XHIO-FM
- Tuxtla Gutiérrez, Chiapas; Mexico;
- Frequency: 91.1 FM
- Branding: La Poderosa

Programming
- Format: Grupera and tropical music

Ownership
- Owner: Organización Radiodifusora Mexicana; (Radiodifusora XEIO-AM, S.A. de C.V.);
- Operator: Grupo AS Comunicación
- Sister stations: XHRPR-FM, XHUE-FM, XHLM-FM

History
- First air date: March 6, 1983 (concession)

Technical information
- ERP: 25 kW
- Transmitter coordinates: 16°45′20″N 93°08′58″W﻿ / ﻿16.75556°N 93.14944°W

Links
- Webcast: Listen live
- Website: grupoasradio.com

= XHIO-FM =

Radio station in Tuxtla Gutiérrez, Chiapas, Mexico

XHIO-FM is a radio station on 91.1 FM in Tuxtla Gutiérrez, Chiapas, Mexico.

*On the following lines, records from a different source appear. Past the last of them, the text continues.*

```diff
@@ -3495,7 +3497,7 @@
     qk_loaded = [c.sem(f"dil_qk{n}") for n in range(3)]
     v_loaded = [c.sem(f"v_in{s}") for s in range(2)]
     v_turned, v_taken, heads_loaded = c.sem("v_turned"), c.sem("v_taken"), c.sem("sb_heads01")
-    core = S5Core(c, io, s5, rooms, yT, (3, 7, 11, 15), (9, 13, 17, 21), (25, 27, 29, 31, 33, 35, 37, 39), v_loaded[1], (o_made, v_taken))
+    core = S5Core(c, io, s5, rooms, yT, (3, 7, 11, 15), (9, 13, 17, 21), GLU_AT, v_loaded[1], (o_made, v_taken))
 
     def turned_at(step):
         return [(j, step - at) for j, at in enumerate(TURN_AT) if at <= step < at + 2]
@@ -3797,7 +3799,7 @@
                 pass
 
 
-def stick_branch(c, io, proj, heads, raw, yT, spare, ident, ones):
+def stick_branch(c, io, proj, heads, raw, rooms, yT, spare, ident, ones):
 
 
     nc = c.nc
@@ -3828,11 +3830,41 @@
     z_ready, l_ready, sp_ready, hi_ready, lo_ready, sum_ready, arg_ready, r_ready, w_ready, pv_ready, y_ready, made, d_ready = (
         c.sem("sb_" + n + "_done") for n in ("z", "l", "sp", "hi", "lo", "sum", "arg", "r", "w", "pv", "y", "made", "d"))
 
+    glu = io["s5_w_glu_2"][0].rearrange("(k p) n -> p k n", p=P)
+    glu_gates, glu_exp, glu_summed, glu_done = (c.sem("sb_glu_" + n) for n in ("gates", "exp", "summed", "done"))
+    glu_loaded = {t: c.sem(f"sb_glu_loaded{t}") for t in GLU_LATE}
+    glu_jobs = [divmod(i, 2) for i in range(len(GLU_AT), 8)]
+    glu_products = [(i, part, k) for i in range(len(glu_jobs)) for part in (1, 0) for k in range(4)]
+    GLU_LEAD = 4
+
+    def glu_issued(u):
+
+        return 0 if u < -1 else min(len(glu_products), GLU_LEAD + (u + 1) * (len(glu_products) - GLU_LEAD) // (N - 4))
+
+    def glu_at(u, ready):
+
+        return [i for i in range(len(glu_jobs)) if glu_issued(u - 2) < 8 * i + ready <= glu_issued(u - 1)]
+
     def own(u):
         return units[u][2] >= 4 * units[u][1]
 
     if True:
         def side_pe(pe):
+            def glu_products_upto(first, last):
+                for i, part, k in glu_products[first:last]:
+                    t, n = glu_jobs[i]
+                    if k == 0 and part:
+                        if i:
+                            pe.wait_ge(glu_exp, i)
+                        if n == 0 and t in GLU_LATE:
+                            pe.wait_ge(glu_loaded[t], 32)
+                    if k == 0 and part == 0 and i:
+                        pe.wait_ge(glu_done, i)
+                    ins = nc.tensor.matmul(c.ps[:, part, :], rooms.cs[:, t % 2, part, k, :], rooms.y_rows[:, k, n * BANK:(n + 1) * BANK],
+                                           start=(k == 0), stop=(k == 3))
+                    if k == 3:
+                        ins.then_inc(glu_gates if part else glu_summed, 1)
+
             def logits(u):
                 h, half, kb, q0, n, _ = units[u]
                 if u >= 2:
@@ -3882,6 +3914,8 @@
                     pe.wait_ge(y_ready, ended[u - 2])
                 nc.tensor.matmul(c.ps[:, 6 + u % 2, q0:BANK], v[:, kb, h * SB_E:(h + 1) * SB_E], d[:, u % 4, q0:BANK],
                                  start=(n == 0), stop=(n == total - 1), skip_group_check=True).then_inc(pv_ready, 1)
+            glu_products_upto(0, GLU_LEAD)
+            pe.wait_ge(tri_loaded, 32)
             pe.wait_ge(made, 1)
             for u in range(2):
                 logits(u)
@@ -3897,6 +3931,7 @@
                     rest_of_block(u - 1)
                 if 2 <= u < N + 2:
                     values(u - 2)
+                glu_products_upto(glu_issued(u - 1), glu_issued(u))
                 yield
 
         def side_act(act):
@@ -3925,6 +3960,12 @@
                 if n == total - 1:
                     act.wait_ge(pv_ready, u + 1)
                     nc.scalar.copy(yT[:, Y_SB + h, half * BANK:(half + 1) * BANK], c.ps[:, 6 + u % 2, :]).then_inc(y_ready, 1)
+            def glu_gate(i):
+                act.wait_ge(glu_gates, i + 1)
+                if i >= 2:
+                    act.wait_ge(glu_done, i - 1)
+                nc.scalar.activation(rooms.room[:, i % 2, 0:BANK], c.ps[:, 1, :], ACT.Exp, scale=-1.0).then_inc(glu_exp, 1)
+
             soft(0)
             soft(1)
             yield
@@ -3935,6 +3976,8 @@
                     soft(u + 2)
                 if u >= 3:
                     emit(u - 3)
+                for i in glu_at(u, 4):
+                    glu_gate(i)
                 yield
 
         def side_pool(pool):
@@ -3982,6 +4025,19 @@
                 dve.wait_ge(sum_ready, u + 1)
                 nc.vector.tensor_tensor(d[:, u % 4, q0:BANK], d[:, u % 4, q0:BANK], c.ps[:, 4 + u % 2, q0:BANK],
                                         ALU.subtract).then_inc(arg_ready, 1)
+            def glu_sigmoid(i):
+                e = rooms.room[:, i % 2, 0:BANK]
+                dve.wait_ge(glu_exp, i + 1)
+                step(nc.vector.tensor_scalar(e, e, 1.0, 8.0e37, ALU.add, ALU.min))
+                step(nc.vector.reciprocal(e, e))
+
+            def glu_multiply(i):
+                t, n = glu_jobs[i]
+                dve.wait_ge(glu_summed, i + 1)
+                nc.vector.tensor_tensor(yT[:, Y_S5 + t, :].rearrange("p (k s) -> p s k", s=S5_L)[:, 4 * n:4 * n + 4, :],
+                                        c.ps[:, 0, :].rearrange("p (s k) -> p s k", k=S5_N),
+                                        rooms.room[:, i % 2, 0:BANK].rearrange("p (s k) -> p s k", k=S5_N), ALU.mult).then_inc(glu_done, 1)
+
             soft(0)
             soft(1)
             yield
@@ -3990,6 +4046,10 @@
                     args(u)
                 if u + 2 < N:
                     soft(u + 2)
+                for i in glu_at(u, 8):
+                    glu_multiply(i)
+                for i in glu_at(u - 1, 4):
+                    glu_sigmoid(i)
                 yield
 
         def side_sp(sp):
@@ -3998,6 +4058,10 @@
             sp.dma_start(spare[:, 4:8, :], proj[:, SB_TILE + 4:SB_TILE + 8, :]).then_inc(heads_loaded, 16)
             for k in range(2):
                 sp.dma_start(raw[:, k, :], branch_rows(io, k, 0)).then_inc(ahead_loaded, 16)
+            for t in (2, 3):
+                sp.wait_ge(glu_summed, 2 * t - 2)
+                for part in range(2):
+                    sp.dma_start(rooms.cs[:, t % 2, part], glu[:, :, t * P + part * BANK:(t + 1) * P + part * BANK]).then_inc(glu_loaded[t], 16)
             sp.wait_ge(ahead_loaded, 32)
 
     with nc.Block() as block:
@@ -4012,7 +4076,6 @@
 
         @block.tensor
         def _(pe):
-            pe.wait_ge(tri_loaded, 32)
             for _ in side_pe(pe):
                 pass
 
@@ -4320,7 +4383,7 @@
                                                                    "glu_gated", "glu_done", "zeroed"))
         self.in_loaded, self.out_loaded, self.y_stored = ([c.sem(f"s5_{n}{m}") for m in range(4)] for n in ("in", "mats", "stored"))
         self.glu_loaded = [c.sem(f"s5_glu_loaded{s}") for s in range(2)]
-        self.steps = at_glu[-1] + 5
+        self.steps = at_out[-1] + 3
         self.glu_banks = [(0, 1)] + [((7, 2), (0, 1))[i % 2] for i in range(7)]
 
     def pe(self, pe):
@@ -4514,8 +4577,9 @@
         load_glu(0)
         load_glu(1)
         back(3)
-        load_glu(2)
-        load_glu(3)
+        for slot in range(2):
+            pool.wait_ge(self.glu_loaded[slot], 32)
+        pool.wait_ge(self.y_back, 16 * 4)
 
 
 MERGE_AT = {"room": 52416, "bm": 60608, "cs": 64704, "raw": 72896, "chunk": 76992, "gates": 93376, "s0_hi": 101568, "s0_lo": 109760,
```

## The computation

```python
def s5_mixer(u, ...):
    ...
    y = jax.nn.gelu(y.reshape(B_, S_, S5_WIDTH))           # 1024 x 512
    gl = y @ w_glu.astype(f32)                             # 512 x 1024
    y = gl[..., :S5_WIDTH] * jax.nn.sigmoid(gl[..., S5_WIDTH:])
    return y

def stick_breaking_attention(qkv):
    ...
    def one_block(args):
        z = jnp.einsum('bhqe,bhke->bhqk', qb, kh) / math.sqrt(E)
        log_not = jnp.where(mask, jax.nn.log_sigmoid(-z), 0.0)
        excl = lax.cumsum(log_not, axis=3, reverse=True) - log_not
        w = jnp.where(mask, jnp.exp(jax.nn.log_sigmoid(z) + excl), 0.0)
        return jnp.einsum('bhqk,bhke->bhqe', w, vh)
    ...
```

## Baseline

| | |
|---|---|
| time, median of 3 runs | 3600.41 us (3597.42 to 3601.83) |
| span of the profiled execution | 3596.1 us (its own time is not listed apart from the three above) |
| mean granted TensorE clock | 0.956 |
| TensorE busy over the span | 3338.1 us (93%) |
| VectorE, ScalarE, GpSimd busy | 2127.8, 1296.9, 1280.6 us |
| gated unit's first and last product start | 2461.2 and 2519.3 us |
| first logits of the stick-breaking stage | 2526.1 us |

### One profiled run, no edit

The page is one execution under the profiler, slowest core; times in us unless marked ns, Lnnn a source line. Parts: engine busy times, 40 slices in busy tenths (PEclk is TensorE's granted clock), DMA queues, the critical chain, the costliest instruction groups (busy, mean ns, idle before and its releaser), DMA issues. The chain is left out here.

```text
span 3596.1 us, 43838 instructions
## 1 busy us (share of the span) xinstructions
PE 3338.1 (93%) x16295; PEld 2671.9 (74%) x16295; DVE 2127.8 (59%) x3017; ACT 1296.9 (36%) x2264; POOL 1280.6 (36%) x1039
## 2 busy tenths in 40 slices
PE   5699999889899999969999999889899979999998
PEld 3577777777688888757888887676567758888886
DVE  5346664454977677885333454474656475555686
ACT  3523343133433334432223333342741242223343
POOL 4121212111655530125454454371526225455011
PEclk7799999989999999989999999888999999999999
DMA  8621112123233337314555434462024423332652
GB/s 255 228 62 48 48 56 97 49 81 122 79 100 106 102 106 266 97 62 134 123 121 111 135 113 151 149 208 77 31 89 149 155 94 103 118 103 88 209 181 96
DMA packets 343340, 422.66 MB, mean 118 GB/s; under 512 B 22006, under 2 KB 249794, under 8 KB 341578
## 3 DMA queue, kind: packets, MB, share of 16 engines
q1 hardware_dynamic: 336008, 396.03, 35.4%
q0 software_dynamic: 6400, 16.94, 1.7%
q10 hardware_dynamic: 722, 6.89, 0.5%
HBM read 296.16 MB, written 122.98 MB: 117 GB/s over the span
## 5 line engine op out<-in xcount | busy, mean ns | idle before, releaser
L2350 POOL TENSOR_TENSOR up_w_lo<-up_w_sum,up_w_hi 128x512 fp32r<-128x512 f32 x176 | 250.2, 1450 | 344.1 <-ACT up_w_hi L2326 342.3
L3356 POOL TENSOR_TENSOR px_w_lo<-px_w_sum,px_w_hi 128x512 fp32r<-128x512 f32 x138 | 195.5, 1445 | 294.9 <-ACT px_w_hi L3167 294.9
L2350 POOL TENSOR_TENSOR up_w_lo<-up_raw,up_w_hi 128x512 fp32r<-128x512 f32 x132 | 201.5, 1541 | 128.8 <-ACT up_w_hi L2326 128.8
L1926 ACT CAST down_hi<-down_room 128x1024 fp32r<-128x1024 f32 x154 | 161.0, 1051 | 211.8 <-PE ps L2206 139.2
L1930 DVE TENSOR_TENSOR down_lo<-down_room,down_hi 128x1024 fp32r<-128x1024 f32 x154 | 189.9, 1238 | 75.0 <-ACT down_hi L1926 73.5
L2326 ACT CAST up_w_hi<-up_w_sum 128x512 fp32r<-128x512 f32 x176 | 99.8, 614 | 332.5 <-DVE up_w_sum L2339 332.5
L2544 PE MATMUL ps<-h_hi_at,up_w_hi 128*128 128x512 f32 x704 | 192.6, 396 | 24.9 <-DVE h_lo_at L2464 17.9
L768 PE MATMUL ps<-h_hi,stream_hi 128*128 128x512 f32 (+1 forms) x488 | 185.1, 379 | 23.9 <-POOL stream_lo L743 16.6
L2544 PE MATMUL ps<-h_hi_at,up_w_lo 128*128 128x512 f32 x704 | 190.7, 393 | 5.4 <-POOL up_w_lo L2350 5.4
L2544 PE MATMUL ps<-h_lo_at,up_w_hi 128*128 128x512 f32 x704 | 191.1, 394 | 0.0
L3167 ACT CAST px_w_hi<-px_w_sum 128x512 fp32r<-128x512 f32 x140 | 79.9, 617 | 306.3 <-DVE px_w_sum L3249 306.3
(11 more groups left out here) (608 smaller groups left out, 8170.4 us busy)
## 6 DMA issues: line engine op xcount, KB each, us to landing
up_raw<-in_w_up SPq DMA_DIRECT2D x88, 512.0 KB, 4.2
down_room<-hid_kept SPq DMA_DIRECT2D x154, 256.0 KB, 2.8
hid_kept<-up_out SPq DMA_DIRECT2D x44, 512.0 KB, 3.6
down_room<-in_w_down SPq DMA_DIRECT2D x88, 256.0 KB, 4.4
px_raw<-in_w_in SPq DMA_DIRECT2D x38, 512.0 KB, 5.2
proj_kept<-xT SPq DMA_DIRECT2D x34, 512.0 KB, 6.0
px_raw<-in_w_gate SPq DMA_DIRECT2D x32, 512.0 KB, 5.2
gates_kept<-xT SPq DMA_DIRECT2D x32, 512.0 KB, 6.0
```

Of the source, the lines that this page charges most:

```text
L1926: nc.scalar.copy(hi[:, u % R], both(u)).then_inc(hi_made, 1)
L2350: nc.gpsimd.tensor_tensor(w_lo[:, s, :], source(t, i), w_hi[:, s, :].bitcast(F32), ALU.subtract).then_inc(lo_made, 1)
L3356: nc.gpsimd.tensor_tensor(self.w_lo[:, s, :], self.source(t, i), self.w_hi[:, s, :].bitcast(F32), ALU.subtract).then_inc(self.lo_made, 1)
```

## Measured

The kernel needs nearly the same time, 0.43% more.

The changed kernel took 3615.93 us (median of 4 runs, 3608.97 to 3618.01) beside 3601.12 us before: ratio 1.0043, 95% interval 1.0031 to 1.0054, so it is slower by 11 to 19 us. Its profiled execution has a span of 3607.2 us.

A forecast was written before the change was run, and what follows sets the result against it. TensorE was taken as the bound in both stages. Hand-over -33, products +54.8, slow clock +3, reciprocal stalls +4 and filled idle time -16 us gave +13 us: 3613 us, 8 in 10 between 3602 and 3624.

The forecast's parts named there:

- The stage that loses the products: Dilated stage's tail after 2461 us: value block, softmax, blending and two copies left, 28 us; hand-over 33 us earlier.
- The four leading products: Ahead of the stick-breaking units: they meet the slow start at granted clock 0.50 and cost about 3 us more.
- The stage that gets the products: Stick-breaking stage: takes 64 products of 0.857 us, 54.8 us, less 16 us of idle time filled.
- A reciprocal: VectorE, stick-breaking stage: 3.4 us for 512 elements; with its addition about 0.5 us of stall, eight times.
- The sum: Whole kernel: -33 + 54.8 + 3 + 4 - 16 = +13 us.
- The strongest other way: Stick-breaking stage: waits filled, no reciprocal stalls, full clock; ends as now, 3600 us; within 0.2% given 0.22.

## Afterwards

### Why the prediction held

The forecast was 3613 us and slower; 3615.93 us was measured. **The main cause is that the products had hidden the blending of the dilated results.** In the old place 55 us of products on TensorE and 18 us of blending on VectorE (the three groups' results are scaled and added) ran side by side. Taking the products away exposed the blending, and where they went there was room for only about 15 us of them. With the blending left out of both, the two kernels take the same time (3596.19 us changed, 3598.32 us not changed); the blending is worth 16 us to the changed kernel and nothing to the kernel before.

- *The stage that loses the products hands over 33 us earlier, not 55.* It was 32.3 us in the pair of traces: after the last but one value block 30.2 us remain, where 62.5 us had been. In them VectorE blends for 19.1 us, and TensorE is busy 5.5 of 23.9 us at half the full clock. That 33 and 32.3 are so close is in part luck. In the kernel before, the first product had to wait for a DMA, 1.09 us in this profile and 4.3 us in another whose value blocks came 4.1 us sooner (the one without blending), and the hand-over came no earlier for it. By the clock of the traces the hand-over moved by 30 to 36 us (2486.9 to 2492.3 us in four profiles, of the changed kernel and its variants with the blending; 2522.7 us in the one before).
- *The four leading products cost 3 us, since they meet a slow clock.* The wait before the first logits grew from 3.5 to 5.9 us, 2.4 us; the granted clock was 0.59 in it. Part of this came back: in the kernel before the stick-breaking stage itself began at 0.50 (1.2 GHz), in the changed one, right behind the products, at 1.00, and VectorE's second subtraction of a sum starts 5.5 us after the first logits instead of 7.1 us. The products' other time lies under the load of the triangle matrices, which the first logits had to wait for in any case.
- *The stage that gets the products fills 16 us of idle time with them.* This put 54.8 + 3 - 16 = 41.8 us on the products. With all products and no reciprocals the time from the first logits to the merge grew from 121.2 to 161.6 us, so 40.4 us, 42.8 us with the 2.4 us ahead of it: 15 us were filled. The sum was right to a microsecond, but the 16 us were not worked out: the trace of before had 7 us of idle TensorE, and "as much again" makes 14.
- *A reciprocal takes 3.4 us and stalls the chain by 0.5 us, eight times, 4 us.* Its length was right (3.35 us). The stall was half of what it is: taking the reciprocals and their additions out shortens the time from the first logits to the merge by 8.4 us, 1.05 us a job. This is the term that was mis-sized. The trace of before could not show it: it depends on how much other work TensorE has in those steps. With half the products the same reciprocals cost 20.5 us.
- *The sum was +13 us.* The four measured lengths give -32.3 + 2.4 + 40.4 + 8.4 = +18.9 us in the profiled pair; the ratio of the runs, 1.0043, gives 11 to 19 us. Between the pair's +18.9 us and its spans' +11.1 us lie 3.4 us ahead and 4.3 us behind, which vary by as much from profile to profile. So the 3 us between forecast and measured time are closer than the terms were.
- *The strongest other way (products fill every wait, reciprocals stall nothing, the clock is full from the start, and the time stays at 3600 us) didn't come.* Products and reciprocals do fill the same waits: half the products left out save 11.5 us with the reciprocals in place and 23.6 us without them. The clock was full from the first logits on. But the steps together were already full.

The station is known as La Poderosa with a grupera and tropical music format.

==History==
XEIO-AM 840 received its concession on April 7, 1983, which is when it first came on the air. It was owned by Radiofónica de Chiapas, S.A. de C.V. and broadcast as a 10 kW daytimer. It later added nighttime transmissions at 2.5 kW.

It received clearance to move to FM in 2012.